Complex Object Management in Databases: About the Preparedness of Database Technology for New Emerging Applications”.
The quantity and nature of data has changed over the years. While the beginning of database technology was characterized by the handling of manageable volumes of alphanumerical data of simple structure, we are now confronted with “big data”. The phrase “big data” refers to large, diverse, complex, and/or distributed
data sets. Large data sets are generated, for example, from instruments, sensors, and satellites and usually have a simple internal structure. The focus of this talk is on the aspect of the complexity of big data. New emerging (that is, non-traditional) applications including biological, genomic, multimedia, digital library, imaging, scientific, location-based, geospatial, and spatiotemporal technologies have necessitated the handling of complex application objects. These objects are highly structured, large in size, and of variable representation length. Currently, such objects are handled by using scientific file formats like HDF and NetCDF, or by special, built-in data types in databases like XML and BLOB.

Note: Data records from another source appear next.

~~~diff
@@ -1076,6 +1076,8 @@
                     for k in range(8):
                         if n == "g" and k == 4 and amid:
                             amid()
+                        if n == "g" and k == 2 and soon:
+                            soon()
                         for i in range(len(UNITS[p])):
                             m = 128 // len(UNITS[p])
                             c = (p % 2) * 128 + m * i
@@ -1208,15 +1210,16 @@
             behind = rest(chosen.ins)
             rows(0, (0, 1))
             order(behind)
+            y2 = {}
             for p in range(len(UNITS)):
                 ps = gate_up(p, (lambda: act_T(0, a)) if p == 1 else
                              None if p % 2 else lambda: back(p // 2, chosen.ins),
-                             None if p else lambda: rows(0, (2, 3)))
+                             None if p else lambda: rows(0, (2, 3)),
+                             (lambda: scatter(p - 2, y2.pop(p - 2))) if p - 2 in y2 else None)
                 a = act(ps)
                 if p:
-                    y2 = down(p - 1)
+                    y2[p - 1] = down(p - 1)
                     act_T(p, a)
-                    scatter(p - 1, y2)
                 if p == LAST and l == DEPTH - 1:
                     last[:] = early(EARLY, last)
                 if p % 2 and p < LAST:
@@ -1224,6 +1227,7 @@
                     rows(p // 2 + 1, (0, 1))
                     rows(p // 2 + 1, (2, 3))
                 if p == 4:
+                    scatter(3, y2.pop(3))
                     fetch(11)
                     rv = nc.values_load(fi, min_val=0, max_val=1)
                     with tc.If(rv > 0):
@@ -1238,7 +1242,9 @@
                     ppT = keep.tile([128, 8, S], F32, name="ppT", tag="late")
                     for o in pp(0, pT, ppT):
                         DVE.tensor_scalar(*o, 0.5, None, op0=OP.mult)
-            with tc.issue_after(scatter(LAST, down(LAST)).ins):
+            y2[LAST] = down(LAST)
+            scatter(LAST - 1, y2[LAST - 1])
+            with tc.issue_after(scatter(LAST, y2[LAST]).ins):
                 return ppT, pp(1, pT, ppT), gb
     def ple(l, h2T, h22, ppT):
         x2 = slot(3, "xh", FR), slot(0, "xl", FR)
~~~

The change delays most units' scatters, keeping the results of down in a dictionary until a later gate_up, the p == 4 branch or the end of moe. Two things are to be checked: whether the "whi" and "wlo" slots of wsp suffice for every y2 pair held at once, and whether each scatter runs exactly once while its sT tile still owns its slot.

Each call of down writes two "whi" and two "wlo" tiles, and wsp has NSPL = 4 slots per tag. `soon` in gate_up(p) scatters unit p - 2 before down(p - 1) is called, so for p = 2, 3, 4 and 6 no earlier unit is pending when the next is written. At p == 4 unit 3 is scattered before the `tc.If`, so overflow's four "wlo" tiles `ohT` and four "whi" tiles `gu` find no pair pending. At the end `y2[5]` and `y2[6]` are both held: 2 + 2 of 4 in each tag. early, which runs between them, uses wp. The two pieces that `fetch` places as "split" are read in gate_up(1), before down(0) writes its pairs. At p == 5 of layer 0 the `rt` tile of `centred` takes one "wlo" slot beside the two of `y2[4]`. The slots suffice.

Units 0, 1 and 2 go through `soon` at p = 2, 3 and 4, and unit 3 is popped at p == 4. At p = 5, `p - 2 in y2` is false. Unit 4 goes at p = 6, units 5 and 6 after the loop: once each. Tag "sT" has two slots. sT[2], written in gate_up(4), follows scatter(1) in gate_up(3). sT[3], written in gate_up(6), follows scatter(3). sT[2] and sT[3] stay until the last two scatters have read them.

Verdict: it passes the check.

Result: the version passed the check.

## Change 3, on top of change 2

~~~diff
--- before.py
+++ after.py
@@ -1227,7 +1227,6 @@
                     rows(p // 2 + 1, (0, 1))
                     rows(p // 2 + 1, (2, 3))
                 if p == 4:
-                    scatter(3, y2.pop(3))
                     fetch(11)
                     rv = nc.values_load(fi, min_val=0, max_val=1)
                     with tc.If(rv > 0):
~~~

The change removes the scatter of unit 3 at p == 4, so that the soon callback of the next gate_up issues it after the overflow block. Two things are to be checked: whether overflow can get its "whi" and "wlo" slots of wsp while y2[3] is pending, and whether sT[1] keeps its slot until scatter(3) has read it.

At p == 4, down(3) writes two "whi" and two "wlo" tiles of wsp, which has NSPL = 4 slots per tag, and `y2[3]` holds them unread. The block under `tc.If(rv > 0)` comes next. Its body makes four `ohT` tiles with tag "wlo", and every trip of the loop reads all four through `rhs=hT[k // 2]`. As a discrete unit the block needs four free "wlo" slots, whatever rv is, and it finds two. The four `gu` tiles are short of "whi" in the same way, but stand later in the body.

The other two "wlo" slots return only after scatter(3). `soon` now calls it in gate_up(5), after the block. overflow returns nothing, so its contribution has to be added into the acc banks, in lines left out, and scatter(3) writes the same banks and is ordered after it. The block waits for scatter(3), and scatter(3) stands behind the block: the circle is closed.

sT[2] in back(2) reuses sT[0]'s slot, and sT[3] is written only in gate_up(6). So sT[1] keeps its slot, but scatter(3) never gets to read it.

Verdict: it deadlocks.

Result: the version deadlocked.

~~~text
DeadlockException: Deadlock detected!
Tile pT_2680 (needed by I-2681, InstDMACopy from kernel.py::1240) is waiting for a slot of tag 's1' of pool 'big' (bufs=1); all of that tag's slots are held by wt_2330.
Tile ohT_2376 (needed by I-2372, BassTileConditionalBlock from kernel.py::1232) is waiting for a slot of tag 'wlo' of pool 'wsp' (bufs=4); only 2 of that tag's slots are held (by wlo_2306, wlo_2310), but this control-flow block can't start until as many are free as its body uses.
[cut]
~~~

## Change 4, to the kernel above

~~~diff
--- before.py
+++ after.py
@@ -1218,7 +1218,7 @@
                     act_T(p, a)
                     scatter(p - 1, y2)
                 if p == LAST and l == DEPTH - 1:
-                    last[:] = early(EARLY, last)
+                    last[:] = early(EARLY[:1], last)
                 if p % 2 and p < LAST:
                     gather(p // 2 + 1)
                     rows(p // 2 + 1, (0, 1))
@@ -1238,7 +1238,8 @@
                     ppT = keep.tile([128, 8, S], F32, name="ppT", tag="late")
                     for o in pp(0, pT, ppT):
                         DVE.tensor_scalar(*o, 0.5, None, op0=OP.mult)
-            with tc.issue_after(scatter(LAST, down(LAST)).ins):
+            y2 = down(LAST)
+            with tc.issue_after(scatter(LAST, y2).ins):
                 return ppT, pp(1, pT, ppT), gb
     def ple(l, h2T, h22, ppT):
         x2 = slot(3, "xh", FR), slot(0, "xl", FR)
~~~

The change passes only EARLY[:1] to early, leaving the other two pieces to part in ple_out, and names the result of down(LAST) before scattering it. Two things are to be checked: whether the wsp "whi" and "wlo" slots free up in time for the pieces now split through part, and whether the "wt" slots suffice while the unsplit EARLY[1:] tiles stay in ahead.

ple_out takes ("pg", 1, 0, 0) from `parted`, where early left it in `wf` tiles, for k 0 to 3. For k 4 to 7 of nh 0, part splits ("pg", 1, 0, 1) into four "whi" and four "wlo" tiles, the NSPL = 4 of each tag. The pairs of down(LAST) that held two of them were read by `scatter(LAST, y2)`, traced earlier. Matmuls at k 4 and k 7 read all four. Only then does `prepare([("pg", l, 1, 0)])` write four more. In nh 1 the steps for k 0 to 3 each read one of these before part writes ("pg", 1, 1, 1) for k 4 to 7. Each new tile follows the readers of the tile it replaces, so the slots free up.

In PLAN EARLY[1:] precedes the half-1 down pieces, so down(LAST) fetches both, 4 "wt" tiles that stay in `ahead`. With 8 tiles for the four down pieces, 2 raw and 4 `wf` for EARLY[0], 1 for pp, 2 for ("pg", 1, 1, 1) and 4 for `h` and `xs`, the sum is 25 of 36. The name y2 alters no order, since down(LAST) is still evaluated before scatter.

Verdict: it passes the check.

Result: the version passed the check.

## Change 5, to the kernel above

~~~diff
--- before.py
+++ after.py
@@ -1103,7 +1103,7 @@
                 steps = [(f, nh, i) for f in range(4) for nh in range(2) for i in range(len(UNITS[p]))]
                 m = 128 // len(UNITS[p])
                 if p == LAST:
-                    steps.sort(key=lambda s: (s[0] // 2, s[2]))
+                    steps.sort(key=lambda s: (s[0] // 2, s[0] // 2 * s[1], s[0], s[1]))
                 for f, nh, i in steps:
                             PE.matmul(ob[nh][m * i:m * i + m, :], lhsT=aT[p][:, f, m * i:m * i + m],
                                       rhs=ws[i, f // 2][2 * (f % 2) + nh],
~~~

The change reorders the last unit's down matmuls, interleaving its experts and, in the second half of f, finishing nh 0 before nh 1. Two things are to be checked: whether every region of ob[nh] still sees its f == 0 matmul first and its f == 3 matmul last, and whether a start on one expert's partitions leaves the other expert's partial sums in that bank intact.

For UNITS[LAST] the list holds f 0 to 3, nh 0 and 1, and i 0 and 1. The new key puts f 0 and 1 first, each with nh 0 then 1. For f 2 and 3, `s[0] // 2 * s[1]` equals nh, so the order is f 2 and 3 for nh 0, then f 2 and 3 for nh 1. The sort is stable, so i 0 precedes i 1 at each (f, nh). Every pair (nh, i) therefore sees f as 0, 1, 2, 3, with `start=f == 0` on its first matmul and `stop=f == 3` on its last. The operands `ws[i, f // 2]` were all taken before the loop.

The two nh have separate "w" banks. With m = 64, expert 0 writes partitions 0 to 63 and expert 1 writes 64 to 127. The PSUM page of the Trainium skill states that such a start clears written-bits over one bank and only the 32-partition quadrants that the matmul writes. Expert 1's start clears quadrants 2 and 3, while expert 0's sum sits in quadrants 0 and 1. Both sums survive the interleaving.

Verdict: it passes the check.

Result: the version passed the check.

However, some of these approaches are very application specific and/or do not provide proper levels of data abstraction for users. Others do not support random updates or cannot manage large volumes of structured data and simultaneously provide associated high-level operations. In this talk, we consider the state of the art of complex object management in databases and analyze the requirements, solutions, and weaknesses of available approaches. Finally, we introduce our ongoing work on a novel two-step solution to managing and querying complex application objects within databases. The first step introduces a novel data type called Intelligent Binary Large Object (iBLOB) that leverages the traditional BLOB type in databases, preserves the structure of application objects, and provides smart query and update capabilities. The second step consists in a generalized conceptual framework to capture and validate the structure of application objects by means of a type structure specification (TSS). The iBLOB framework generates a type structure specific application programming interface that allows applications to easily access the components of complex application objects. This greatly simplifies the ease with which new type systems for complex application objects can be implemented inside database systems.
Markus Schneider is an Associate Professor at the Department of Computer and Information Science and Engineering of the University of Florida, which is located in Gainesville, Florida, USA. He holds an M.S. degree in Computer Science from the Technical University in Dortmund, Germany, and a Ph.D. degree in Computer Science from the University of Hagen, Germany. His research interests include spatial, spatio-temporal, and moving objects databases, spatial data warehousing and SOLAP, spatial information science, geoinformatics, geographical information systems, applied computational geometry, and extensible databases. He is the co-author of the bookMoving Objects Databases published by Morgan-Kaufmann, the author of the book Spatial Data Types for Database Systems published by Springer-Verlag, and the author of the book Implementation Concepts for Database Systems published by Springer-Verlag. Further, he has published more than 100 journal articles, book chapters, and conference papers. He is on the editorial board of the journal GeoInformatica and a recipient of the 2004 National Science Foundation (NSF) CAREER Award.